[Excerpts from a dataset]
__________________________________________________
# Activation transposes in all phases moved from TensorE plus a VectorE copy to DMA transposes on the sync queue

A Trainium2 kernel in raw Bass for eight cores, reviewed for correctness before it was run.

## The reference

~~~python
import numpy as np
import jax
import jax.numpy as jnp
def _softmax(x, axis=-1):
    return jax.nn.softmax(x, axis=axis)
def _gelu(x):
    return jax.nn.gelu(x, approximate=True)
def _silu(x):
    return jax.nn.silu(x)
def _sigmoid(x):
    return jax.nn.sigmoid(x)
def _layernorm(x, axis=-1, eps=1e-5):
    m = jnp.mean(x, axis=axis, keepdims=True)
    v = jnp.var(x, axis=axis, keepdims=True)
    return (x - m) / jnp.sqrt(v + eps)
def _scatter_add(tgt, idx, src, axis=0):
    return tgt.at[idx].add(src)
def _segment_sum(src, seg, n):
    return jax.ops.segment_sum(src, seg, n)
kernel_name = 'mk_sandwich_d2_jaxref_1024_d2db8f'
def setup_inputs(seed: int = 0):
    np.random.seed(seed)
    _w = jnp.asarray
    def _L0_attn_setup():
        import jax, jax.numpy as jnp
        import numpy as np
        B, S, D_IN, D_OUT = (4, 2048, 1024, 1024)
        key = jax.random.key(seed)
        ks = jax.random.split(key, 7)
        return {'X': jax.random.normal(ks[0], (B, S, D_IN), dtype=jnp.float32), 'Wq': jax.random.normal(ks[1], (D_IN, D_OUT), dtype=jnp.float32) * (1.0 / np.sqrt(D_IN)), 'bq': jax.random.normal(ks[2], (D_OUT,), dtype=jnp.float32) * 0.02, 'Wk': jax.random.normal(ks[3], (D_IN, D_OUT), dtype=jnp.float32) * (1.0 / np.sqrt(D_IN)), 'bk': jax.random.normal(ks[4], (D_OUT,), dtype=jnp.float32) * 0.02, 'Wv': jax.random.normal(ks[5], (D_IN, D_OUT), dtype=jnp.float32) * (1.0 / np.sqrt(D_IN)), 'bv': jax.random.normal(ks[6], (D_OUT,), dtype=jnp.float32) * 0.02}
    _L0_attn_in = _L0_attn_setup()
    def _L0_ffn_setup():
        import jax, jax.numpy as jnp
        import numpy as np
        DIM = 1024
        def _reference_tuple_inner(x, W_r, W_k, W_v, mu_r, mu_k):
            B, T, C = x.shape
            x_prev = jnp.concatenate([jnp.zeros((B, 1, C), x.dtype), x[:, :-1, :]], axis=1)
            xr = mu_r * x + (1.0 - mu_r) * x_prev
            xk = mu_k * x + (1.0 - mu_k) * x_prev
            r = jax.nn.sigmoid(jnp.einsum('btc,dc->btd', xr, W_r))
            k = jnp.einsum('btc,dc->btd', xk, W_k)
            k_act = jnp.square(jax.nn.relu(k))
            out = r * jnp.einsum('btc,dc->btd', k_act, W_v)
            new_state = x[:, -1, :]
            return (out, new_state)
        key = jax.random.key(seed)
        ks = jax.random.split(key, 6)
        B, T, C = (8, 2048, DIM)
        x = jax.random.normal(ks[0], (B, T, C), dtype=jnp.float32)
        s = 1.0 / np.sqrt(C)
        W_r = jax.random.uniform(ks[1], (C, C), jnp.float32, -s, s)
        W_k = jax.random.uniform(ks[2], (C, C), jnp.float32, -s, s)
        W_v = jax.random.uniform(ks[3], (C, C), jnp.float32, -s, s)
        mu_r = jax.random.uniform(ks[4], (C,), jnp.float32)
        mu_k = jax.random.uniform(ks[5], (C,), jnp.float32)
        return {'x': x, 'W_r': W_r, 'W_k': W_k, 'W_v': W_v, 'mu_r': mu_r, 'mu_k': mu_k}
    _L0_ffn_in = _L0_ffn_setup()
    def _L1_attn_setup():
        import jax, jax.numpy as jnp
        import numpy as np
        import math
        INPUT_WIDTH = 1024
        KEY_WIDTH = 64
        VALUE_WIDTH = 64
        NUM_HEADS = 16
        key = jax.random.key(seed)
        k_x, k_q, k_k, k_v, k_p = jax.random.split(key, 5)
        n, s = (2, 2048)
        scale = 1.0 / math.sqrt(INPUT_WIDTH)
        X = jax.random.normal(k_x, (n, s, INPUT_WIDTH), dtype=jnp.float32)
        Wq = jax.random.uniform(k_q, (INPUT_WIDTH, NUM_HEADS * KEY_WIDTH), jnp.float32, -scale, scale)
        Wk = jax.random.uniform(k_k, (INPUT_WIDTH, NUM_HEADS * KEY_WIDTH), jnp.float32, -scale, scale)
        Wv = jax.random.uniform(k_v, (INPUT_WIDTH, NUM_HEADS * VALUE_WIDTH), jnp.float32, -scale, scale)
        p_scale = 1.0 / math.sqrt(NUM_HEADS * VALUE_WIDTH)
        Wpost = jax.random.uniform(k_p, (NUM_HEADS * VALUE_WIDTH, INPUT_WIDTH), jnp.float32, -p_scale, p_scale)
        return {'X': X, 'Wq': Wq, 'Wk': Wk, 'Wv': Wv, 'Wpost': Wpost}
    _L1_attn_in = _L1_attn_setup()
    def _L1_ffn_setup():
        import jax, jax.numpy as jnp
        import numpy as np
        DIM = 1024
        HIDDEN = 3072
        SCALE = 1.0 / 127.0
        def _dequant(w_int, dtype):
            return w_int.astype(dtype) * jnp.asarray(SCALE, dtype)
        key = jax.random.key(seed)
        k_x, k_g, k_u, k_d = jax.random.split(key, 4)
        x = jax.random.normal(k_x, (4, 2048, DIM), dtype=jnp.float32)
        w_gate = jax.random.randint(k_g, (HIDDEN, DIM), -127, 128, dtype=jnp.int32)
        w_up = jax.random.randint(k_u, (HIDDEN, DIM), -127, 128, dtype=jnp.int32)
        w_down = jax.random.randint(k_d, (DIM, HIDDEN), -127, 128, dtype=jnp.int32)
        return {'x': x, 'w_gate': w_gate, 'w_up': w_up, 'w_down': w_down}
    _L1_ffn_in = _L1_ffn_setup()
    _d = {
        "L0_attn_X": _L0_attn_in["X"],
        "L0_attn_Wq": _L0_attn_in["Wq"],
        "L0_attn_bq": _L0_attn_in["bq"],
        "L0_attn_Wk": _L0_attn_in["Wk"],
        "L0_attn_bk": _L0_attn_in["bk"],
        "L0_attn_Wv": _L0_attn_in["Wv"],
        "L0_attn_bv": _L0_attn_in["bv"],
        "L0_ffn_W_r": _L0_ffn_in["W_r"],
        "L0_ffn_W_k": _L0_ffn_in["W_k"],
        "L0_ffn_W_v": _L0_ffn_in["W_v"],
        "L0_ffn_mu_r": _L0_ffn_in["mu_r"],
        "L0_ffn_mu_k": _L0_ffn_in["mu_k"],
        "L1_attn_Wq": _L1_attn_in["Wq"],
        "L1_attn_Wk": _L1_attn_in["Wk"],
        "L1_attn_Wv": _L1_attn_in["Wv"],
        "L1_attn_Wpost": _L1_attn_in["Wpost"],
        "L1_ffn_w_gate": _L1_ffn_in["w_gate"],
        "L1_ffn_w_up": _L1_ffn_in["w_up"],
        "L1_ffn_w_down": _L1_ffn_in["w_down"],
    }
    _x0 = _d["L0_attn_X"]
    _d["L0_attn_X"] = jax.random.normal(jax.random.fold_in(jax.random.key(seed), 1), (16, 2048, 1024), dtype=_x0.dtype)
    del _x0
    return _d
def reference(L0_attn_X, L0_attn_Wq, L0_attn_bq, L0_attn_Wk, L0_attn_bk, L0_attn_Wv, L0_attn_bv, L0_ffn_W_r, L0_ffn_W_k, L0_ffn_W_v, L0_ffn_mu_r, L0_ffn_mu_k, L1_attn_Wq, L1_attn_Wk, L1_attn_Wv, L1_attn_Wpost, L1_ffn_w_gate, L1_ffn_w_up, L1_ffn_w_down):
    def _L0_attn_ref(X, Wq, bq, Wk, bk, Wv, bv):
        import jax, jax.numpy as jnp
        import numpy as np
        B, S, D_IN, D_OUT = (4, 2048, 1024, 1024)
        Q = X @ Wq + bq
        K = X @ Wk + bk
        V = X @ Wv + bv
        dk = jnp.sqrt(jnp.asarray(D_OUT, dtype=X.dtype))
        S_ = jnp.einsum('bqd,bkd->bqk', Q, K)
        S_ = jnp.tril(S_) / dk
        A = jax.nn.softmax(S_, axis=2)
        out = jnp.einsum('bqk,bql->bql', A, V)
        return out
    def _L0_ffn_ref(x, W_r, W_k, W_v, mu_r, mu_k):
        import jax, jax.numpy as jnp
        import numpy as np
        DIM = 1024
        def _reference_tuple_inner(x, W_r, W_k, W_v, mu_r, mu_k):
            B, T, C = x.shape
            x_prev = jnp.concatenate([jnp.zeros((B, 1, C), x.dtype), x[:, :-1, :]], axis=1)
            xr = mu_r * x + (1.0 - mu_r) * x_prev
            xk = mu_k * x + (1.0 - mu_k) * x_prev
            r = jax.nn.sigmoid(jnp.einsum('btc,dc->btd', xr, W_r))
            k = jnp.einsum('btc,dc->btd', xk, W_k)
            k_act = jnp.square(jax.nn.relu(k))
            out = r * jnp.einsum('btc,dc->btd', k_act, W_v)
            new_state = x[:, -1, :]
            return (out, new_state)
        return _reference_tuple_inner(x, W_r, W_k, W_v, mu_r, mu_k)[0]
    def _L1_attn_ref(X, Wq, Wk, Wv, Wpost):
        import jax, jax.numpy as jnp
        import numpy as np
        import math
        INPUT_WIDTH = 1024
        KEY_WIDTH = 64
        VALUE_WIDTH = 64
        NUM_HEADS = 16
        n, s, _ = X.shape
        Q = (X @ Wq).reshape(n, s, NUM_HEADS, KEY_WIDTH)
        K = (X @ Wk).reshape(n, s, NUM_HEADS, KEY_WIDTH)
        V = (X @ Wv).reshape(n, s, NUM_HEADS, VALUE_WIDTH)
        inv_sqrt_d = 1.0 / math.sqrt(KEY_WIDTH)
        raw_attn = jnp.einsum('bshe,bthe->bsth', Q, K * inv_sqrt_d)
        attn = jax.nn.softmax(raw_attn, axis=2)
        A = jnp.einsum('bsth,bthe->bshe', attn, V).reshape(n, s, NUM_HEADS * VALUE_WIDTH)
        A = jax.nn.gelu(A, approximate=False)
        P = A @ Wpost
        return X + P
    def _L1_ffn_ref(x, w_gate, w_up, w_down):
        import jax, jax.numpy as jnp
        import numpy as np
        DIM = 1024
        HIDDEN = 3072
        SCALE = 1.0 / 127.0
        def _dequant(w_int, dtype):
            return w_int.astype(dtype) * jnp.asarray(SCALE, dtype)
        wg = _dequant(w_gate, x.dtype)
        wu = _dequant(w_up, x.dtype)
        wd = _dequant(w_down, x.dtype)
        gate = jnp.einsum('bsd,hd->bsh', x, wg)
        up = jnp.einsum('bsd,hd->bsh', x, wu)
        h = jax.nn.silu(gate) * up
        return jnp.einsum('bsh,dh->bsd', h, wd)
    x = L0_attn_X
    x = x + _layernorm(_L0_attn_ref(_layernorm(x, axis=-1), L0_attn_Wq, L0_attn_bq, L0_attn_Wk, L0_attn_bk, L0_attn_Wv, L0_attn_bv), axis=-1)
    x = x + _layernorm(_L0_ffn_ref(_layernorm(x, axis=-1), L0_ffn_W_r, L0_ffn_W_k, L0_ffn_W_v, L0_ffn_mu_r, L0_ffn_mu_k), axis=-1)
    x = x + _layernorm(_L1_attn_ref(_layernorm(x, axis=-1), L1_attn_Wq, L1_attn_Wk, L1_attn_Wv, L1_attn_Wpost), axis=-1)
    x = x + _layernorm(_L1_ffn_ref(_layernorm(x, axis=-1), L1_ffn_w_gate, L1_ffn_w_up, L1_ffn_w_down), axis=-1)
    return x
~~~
__________________________________________________
*Exercise objective:* Where a line of the entries contains the word "bsth", copy that line.

*Task solution:*
        raw_attn = jnp.einsum('bshe,bthe->bsth', Q, K * inv_sqrt_d)
        A = jnp.einsum('bsth,bthe->bshe', attn, V).reshape(n, s, NUM_HEADS * VALUE_WIDTH)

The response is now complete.